La lengua también da cuenta en su vocabulario de la importancia de los logros por la consagración al trabajo, al estudio, al servicio, a la investigación: a alguien se lo designa ‘emérito’, tras haberse jubilado, porque a lo largo de su vida activa fue proyectando su labor al resto de la comunidad y, entonces, aunque retirado y añoso, mantiene sus honores y algunas de sus funciones. El vocablo ya existía en la antigua Roma y se le aplicaba a un soldado que había cumplido su tiempo de servicio y disfrutaba la recompensa debida a sus méritos.

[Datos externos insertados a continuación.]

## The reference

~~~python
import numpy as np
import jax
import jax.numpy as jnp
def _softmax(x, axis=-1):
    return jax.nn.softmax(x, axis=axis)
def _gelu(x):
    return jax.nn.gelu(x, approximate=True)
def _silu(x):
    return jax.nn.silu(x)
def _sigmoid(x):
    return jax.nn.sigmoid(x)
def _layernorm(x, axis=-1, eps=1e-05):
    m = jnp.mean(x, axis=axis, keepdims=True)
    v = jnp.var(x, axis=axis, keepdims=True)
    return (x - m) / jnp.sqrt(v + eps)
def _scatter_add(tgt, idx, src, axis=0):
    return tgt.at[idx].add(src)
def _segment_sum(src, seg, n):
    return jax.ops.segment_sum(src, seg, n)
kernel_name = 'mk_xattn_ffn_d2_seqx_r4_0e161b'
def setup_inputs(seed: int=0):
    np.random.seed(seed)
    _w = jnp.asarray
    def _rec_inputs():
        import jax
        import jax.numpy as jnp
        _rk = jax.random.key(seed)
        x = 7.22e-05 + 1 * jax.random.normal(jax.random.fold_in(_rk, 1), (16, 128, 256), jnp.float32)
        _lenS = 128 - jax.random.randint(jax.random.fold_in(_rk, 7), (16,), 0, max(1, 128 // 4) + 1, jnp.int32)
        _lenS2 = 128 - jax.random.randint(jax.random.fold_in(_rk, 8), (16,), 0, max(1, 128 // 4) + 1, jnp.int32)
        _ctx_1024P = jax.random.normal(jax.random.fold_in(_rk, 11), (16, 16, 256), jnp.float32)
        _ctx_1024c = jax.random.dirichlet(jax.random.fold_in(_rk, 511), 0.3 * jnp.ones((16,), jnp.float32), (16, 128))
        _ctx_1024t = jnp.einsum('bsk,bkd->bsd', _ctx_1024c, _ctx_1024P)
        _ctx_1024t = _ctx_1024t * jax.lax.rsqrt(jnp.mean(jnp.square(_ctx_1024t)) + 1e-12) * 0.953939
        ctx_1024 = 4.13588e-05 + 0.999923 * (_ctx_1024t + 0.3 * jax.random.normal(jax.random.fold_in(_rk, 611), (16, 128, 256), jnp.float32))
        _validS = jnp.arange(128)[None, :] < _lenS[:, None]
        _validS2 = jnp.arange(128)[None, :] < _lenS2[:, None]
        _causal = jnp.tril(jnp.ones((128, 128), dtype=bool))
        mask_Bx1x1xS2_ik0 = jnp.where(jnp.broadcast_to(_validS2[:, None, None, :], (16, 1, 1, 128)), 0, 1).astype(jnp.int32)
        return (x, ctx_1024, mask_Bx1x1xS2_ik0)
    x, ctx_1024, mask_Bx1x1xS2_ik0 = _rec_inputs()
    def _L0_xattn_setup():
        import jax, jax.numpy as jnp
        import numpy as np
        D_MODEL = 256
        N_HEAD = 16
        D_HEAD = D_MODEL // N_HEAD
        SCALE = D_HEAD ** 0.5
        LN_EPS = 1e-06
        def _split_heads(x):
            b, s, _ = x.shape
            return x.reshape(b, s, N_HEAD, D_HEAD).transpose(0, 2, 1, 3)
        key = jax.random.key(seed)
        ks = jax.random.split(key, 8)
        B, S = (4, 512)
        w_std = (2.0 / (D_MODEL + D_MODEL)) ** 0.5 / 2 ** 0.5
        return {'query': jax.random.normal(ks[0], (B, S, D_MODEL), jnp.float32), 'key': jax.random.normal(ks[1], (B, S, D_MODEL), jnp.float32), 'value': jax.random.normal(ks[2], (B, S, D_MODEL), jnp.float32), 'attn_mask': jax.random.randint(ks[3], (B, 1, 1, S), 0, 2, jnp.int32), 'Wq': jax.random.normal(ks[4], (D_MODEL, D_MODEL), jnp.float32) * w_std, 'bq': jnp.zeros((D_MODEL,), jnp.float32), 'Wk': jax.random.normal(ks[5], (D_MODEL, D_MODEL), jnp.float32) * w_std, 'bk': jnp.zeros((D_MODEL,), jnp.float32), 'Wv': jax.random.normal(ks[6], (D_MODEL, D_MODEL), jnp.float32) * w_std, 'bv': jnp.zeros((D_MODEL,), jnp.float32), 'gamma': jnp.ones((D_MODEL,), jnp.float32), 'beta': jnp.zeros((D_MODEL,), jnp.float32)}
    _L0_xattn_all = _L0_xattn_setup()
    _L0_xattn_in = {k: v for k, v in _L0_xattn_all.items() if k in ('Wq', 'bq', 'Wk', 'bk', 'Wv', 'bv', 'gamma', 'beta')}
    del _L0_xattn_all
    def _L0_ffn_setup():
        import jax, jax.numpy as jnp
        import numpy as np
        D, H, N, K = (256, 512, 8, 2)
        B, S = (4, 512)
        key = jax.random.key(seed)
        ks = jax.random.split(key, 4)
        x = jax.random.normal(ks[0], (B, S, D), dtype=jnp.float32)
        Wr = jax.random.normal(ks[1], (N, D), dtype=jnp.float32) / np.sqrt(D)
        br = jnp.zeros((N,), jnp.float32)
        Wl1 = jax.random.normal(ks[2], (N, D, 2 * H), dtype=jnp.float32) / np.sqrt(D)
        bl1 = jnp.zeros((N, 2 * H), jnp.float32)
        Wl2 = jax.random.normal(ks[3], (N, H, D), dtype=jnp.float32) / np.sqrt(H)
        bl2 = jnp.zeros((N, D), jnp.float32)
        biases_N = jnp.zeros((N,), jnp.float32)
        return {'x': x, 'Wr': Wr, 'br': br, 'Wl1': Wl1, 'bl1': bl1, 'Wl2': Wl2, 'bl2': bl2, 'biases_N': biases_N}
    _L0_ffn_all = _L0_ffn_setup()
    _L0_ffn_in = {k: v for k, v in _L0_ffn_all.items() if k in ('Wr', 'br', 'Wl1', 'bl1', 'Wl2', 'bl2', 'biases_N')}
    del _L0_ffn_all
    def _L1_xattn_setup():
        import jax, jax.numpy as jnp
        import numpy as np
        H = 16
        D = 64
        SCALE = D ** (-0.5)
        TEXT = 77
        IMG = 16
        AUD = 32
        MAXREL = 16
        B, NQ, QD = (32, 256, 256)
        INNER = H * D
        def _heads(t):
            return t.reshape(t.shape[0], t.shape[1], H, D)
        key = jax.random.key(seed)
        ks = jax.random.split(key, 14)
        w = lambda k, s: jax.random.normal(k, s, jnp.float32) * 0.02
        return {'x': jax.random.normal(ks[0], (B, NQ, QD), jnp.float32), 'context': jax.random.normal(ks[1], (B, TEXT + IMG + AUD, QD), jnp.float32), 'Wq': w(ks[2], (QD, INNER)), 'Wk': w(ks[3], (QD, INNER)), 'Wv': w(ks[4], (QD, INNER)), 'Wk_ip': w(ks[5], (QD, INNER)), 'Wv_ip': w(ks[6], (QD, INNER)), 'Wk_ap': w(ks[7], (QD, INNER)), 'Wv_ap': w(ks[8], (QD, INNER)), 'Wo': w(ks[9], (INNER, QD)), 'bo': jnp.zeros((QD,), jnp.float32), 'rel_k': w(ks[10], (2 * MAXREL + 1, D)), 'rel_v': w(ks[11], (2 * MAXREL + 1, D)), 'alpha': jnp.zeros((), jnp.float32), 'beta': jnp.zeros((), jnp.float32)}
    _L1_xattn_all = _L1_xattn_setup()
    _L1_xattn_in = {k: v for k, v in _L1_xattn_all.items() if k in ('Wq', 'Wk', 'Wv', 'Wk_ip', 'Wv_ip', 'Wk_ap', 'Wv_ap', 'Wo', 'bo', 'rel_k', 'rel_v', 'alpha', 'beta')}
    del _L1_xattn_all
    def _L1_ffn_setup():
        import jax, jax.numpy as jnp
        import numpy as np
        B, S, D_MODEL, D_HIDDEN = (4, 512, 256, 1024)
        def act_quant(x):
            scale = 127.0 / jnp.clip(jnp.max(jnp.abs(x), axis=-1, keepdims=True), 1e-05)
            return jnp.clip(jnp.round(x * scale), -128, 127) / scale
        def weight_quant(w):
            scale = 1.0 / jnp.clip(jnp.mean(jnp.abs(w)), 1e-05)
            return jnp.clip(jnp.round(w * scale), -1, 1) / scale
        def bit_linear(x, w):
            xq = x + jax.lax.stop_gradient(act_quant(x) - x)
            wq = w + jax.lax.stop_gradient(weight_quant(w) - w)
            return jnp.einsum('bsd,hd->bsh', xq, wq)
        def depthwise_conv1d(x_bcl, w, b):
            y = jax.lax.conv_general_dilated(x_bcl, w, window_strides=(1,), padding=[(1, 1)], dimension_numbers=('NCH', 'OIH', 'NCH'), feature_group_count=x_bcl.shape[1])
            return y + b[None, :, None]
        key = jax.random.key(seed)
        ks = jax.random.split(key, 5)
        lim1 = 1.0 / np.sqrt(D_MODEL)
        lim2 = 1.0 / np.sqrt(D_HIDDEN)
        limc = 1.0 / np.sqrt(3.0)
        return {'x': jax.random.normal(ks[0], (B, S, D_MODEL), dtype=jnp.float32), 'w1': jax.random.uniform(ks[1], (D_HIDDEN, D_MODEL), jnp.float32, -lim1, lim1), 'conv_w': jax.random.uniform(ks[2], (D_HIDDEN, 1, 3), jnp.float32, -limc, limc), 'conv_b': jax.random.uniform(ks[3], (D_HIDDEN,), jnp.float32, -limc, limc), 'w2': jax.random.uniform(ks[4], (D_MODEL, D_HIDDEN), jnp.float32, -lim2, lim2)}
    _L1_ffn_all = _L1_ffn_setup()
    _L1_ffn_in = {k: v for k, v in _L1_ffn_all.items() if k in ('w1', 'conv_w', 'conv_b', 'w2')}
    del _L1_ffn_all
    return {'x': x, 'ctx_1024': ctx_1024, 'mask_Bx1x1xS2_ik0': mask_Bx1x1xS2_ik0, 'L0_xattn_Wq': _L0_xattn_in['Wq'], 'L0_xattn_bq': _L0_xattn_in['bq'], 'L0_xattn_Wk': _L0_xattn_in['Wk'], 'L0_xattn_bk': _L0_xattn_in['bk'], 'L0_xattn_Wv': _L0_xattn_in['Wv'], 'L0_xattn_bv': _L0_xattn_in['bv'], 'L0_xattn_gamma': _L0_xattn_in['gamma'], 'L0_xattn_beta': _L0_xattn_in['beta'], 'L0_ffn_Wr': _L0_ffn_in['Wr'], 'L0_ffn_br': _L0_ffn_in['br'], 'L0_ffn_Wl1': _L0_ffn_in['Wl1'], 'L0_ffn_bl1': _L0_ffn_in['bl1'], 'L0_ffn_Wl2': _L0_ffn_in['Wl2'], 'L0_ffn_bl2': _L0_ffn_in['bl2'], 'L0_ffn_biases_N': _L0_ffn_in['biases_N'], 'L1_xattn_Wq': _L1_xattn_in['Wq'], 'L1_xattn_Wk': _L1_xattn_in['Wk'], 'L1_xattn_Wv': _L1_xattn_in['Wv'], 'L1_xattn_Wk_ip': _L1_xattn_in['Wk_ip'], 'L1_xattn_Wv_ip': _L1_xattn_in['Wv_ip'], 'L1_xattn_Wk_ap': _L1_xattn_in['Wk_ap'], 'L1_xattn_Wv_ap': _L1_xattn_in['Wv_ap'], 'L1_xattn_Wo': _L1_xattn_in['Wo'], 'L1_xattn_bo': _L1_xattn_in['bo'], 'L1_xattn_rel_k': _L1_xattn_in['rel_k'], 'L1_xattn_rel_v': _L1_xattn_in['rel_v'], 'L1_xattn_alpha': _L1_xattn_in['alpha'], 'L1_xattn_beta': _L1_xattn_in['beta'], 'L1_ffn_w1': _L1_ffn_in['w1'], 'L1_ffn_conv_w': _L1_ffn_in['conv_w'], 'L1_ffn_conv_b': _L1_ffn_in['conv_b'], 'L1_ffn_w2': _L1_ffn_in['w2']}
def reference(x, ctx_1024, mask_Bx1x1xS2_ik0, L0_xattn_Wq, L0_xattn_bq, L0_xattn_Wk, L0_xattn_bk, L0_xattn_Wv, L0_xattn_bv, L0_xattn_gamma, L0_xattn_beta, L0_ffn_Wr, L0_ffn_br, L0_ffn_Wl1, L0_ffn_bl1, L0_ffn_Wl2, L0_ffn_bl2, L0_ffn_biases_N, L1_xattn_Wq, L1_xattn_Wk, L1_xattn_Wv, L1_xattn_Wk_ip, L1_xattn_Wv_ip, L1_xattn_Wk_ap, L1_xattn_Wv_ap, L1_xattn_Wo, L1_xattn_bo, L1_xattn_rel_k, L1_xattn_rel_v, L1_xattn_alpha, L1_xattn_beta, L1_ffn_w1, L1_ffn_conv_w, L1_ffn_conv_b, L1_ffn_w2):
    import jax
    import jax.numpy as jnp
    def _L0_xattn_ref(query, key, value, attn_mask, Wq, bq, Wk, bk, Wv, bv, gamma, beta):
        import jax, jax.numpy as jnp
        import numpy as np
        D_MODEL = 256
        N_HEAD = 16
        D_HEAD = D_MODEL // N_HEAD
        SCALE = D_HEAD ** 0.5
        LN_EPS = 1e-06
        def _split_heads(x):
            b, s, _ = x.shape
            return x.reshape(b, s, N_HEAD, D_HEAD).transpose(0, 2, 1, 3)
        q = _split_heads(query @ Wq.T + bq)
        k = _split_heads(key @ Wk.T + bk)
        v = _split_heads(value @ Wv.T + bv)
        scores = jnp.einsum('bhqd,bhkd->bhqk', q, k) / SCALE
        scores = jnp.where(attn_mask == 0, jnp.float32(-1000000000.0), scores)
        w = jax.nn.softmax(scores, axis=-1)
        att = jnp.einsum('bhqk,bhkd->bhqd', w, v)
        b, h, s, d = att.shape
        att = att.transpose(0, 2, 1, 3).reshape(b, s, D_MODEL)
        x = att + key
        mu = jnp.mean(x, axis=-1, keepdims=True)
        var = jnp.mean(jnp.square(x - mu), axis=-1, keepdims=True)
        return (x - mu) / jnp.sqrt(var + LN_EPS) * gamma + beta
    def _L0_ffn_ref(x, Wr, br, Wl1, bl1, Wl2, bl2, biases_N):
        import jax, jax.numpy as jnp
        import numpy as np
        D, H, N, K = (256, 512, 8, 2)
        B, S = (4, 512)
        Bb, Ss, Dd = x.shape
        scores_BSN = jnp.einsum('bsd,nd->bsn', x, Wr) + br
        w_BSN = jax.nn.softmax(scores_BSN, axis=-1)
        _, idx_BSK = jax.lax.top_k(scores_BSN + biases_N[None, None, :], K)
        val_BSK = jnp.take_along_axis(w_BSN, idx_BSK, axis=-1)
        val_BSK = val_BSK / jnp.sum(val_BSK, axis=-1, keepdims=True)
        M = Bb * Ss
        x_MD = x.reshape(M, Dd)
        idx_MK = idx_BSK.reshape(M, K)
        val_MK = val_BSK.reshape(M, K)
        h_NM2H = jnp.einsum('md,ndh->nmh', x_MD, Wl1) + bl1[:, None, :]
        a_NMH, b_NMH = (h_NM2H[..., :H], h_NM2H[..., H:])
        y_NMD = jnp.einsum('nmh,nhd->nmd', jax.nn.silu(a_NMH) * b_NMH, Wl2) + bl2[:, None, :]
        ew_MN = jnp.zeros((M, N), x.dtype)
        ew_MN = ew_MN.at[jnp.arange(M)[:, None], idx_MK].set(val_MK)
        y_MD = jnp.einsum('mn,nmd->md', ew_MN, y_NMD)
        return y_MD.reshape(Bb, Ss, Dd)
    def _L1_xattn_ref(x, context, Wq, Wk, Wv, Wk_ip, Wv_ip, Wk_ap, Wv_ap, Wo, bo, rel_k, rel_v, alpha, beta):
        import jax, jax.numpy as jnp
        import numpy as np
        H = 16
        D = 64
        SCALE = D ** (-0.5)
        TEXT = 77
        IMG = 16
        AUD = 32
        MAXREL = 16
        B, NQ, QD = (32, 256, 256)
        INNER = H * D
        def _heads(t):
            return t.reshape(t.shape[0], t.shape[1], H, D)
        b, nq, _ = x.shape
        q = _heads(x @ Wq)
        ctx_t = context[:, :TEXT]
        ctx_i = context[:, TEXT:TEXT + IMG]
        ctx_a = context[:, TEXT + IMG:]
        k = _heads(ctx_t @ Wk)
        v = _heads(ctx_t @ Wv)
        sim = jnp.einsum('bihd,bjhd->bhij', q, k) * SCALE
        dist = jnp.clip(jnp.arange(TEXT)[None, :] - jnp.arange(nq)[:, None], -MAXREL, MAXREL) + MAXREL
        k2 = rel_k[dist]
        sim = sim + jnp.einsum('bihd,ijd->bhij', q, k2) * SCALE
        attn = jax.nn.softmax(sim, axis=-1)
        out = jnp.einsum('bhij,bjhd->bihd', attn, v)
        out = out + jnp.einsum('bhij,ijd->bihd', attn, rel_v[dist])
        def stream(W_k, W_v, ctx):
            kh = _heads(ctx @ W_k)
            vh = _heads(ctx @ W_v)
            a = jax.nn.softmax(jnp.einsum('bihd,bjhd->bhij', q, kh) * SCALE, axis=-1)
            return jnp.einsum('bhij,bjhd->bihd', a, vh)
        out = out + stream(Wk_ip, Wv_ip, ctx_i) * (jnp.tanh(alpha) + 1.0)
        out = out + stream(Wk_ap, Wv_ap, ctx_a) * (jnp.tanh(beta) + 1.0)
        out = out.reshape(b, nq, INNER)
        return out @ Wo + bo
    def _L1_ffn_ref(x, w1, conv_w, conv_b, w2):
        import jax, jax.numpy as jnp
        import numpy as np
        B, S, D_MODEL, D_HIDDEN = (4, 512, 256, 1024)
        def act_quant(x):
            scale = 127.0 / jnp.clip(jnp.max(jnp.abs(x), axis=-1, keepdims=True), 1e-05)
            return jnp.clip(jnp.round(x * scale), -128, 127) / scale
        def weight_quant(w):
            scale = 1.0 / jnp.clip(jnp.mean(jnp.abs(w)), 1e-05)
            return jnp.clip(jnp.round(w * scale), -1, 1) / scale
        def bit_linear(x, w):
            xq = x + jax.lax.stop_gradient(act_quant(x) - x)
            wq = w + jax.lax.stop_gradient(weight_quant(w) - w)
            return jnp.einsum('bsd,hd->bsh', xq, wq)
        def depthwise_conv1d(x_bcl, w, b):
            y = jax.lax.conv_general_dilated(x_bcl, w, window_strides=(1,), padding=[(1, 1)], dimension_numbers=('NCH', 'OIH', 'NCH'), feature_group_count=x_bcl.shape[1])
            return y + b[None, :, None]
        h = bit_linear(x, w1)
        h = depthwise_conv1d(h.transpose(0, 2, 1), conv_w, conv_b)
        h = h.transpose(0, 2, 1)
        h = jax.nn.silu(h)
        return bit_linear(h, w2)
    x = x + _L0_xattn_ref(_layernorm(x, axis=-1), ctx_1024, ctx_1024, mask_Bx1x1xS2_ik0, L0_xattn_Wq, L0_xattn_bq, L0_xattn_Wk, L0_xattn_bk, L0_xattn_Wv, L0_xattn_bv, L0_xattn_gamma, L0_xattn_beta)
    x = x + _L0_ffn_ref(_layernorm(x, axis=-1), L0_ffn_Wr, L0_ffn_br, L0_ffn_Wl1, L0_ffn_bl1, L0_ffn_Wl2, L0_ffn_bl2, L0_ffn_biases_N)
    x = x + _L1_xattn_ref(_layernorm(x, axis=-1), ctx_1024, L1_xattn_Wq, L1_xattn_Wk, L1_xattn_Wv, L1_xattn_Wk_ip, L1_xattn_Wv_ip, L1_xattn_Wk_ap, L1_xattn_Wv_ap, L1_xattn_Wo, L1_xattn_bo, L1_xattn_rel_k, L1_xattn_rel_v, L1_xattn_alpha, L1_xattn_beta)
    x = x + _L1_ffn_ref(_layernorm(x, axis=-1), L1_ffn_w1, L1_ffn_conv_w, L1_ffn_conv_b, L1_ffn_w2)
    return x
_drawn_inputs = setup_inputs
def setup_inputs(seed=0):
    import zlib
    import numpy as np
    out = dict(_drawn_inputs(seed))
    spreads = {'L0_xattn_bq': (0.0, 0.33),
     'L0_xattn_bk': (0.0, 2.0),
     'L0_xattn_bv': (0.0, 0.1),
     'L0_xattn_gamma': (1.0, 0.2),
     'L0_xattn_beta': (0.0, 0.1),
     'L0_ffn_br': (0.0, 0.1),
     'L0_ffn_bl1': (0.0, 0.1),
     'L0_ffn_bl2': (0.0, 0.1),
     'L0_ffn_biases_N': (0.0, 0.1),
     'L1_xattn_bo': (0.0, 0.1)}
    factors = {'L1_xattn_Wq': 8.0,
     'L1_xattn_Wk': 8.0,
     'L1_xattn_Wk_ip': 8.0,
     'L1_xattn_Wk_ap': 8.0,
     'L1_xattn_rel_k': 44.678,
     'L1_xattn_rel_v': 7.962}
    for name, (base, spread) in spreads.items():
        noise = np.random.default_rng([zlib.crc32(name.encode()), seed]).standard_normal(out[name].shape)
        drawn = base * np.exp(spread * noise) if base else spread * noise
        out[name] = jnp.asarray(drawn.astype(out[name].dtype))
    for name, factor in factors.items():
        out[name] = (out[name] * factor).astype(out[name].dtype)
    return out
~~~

Otro reconocimiento de estos valores se da en el verbo ‘ameritar’ que significa tanto “merecer” como “dar méritos”. Y en la escala inversa, figura el sustantivo ‘demérito’, que queda definido como la “acción, circunstancia o cualidad por la cual se desmerece”.
El hombre común, que ha recibido en su formación una adecuada escala de valores, cree en la importancia del reconocimiento al mérito. Así, nos parece que sintetiza ese pensamiento, un proverbio que circula y que se atribuye a Francesco Petrarca: “Es más honorable obtener el trono que haber nacido en él. La fortuna otorga uno, el mérito, el otro”. Es muy claro el pensamiento aquí contenido: el que hereda el trono accede a él sin esfuerzo; en cambio, en general, el que lucha por llegar y, finalmente, lo logra es quien tiene el verdadero mérito y la íntima satisfacción porque puso lo mejor de sí para alcanzarlo.
En estos días, en que se ha cuestionado el estilo de vivir, ha surgido el vocablo ‘meritocracia’: ¿qué valor adquiere? Claro está el significado de la primera parte, que acabamos de ver; pero la palabra incorpora el elemento compositivo ‘-cracia’, de origen griego, con los valores de “fuerza, poder”. Entonces, definimos el término como un sistema que se fundamenta en los méritos, sobre todo los que se obtienen con esfuerzo, más allá del talento que cada uno pueda tener naturalmente. También la Academia ha incluido la definición como “sistema de gobierno en que los puestos de responsabilidad se adjudican en función de los méritos personales”. Se vincula, por consiguiente, a la justicia que implica otorgar mejoras, no por privilegios, sino por conquista y lucha personal. Y no debe, en modo alguno, asociarse a bienes fortuitos o a riqueza, sino a esfuerzo voluntario por superarse y salir adelante.
¿Y qué se le opone? Hay un concepto, el nepotismo, palabra también de origen latino; en efecto, proviene de “nepos, nepotis”, que equivalía a “sobrino” y “descendiente”. Queda este vocablo definido como “desmedida preferencia que algunos dan a sus parientes para las concesiones o empleos públicos”. Y podemos, quizá, extender la definición con el agregado de “elección de los simpatizantes, amigos y correligionarios”.
Reivindiquemos, pues, el mérito y condenemos el nepotismo. En semanas previas, hemos dado protagonismo a los animales y su presencia en el idioma. Pues bien, en relación con el esfuerzo siempre se han exaltado la paciencia y laboriosidad del buey, la labor corporativa e incesante de las hormigas y abejas y la sagacidad y picardía de la zorra, la capacidad de “caer parados” de los gatos y la fidelidad de los perros. Pero hay un ser diminuto que no hemos nombrado y que no acumula méritos para ser querido: se trata del ‘zángano’. De él, leemos en el diccionario académico que sus caracteres se le atribuyen a quien es “una persona floja, desmañada y torpe o que se sustenta de lo ajeno”.
Invito a cada lector a asimilar los conceptos de ‘mérito’, ‘demérito’, ‘meritocracia’ y ‘nepotismo’ al animal que se adapte mejor a los caracteres dados.
*la autora es Profesora Consulta de la UNCuyo.